== Segment start ==

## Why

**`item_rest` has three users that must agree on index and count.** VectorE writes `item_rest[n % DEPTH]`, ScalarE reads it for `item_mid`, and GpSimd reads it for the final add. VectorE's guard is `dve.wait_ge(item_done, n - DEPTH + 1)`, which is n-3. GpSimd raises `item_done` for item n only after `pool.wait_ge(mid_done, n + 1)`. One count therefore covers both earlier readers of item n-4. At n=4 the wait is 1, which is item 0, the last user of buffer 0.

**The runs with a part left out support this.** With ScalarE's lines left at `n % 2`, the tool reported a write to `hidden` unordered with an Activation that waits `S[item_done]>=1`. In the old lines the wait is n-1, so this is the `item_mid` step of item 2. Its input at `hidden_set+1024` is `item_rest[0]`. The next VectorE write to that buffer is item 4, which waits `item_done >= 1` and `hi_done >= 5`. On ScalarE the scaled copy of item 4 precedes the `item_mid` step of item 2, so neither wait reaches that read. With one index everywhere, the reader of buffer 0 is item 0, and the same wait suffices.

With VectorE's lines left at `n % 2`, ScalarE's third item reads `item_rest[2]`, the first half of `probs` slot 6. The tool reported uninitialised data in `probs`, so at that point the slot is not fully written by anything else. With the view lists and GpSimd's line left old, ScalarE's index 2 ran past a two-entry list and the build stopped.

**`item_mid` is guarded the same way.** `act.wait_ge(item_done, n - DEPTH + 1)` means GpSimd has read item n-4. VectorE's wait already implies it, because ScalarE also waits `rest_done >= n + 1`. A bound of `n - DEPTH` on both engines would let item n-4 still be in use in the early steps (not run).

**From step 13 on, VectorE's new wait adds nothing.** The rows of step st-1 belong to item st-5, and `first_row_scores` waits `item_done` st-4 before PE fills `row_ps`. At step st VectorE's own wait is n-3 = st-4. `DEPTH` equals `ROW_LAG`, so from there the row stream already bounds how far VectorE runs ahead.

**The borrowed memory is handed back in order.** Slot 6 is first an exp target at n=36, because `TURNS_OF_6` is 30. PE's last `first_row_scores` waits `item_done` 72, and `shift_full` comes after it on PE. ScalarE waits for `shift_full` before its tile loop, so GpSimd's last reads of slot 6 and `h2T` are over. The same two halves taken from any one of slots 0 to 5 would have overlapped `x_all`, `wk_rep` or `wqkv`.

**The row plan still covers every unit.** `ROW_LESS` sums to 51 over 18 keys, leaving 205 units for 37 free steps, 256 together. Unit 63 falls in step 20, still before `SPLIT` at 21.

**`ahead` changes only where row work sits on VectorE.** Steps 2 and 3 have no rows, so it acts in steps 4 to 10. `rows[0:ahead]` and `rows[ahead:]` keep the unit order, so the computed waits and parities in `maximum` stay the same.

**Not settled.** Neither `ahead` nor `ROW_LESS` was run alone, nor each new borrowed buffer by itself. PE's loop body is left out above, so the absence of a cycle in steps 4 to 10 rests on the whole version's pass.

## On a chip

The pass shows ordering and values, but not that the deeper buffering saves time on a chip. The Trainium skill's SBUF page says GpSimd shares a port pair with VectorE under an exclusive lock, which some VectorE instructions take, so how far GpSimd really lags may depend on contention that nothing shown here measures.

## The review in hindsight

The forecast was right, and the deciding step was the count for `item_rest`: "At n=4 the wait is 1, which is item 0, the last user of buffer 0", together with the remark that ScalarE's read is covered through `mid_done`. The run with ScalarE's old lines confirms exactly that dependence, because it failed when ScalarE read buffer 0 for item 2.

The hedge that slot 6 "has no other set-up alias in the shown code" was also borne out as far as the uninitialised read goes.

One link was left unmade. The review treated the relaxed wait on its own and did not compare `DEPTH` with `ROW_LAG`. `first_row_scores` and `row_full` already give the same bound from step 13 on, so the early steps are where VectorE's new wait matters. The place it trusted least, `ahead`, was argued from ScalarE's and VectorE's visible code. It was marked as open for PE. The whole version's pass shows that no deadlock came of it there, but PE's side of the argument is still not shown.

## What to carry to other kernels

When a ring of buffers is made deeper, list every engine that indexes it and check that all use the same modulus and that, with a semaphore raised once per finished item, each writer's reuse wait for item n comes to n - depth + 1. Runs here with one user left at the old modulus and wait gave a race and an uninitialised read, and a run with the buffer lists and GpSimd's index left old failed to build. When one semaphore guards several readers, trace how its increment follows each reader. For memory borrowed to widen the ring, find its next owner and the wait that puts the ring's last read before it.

== Segment end ==
== Segment start ==

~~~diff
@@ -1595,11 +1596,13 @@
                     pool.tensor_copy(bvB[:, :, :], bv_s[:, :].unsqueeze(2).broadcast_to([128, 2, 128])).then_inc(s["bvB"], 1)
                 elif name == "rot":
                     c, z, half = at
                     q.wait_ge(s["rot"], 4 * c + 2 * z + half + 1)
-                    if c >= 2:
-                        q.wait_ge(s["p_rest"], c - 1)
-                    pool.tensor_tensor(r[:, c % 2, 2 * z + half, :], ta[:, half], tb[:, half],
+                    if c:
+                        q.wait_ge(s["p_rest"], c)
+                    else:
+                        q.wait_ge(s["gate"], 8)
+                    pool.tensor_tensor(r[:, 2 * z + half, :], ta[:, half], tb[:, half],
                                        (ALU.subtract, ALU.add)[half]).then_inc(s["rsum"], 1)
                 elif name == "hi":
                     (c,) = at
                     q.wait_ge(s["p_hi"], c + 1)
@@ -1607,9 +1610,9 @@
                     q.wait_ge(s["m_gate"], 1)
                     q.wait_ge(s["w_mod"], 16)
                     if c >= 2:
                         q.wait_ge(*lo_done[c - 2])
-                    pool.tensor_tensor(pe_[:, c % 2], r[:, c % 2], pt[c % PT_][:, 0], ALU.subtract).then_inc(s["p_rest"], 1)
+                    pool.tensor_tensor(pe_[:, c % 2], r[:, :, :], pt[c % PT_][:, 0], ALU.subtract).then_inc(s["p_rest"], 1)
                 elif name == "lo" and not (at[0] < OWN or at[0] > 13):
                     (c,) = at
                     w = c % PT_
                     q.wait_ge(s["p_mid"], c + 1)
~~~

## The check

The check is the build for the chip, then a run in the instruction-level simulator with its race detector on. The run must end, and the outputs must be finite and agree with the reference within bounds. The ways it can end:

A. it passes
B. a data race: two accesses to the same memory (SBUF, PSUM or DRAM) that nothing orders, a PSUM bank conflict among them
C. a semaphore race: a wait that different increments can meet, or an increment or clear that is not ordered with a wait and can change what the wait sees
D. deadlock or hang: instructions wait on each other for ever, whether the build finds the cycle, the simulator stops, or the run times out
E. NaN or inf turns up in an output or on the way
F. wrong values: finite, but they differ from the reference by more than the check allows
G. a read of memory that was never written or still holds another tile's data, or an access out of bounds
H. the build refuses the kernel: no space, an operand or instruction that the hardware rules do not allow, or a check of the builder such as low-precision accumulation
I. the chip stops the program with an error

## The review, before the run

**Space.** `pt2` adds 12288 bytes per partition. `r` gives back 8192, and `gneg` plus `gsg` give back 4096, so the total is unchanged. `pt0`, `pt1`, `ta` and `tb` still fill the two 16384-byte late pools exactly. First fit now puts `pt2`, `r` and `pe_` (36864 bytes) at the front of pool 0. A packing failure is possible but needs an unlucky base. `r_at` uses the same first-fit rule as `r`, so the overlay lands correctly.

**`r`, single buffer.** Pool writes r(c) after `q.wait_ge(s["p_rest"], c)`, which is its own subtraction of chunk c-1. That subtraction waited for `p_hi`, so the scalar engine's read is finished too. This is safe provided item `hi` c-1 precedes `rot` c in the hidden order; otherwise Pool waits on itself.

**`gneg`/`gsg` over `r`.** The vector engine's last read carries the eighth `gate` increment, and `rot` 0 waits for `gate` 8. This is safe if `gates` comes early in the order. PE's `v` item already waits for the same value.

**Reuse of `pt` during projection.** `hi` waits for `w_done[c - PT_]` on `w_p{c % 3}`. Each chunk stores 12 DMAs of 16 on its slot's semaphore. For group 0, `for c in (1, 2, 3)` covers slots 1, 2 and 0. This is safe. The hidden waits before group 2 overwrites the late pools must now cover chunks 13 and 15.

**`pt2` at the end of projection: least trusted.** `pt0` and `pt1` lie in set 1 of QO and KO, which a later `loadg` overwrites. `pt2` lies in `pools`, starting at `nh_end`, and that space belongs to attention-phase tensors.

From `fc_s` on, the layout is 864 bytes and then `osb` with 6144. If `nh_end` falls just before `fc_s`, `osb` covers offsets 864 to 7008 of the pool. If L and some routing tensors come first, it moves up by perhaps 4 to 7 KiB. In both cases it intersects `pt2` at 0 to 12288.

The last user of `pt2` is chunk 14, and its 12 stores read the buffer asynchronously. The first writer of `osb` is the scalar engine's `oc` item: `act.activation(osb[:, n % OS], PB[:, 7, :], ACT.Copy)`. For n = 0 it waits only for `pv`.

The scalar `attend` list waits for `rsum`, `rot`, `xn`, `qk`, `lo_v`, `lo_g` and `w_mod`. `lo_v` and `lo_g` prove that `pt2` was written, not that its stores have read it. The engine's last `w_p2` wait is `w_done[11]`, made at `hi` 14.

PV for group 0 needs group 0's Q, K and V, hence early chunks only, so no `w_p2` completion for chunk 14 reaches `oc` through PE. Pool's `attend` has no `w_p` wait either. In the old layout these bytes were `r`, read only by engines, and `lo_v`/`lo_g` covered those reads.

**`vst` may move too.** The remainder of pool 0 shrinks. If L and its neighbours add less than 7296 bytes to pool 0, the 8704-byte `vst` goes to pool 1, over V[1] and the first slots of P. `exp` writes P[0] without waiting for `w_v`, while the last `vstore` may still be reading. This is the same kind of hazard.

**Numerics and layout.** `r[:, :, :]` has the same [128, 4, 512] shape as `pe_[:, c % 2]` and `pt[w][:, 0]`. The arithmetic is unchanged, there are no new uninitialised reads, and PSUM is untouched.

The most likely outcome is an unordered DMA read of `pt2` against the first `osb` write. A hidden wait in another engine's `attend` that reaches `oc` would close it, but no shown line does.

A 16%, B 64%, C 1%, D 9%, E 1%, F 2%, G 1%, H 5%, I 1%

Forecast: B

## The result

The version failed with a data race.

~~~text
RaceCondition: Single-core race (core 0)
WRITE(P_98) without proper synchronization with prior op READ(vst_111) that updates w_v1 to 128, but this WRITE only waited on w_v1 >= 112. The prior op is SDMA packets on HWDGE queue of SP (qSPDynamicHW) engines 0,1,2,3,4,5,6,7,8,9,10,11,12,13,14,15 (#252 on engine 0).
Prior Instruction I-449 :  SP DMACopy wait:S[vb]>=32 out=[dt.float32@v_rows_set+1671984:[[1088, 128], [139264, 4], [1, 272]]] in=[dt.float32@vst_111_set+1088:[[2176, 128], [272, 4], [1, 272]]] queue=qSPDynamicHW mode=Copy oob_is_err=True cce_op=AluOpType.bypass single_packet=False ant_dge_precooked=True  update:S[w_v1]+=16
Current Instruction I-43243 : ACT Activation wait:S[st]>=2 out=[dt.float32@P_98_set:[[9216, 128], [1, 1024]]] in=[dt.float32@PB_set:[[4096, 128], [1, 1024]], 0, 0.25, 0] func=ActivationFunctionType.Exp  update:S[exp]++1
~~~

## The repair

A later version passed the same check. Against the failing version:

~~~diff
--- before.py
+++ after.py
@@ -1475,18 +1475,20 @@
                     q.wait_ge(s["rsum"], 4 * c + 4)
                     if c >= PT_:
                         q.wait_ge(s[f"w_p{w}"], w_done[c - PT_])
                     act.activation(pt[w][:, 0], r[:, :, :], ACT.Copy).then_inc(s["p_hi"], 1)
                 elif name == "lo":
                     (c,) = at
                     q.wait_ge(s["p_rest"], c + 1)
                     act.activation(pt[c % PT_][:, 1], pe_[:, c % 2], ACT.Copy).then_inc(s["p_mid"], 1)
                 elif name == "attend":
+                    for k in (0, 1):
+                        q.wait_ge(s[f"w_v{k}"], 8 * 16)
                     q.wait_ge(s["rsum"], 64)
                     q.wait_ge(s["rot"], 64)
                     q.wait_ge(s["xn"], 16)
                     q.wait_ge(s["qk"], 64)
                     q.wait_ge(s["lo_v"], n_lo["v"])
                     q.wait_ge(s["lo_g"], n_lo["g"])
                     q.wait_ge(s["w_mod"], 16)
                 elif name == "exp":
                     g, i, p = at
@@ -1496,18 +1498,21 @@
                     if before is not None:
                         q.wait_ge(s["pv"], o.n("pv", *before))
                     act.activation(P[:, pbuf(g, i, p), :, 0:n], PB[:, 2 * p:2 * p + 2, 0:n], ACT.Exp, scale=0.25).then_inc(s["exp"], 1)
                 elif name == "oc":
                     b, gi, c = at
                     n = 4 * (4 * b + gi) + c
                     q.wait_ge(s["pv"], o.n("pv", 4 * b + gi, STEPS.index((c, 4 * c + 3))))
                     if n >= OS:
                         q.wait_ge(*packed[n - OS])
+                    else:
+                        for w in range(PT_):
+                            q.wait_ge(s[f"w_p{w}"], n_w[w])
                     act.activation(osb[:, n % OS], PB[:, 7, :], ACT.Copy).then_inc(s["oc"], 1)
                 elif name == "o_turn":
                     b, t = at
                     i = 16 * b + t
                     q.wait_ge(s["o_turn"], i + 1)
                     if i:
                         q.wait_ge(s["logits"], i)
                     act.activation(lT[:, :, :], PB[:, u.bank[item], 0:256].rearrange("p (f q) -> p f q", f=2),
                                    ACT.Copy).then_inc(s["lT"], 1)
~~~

== Segment end ==

Report every line from the material above that mentions the word "only".

**`item_rest` has three users that must agree on index and count.** VectorE writes `item_rest[n % DEPTH]`, ScalarE reads it for `item_mid`, and GpSimd reads it for the final add. VectorE's guard is `dve.wait_ge(item_done, n - DEPTH + 1)`, which is n-3. GpSimd raises `item_done` for item n only after `pool.wait_ge(mid_done, n + 1)`. One count therefore covers both earlier readers of item n-4. At n=4 the wait is 1, which is item 0, the last user of buffer 0.
**`ahead` changes only where row work sits on VectorE.** Steps 2 and 3 have no rows, so it acts in steps 4 to 10. `rows[0:ahead]` and `rows[ahead:]` keep the unit order, so the computed waits and parities in `maximum` stay the same.
The last user of `pt2` is chunk 14, and its 12 stores read the buffer asynchronously. The first writer of `osb` is the scalar engine's `oc` item: `act.activation(osb[:, n % OS], PB[:, 7, :], ACT.Copy)`. For n = 0 it waits only for `pv`.
PV for group 0 needs group 0's Q, K and V, hence early chunks only, so no `w_p2` completion for chunk 14 reaches `oc` through PE. Pool's `attend` has no `w_p` wait either. In the old layout these bytes were `r`, read only by engines, and `lo_v`/`lo_g` covered those reads.
WRITE(P_98) without proper synchronization with prior op READ(vst_111) that updates w_v1 to 128, but this WRITE only waited on w_v1 >= 112. The prior op is SDMA packets on HWDGE queue of SP (qSPDynamicHW) engines 0,1,2,3,4,5,6,7,8,9,10,11,12,13,14,15 (#252 on engine 0).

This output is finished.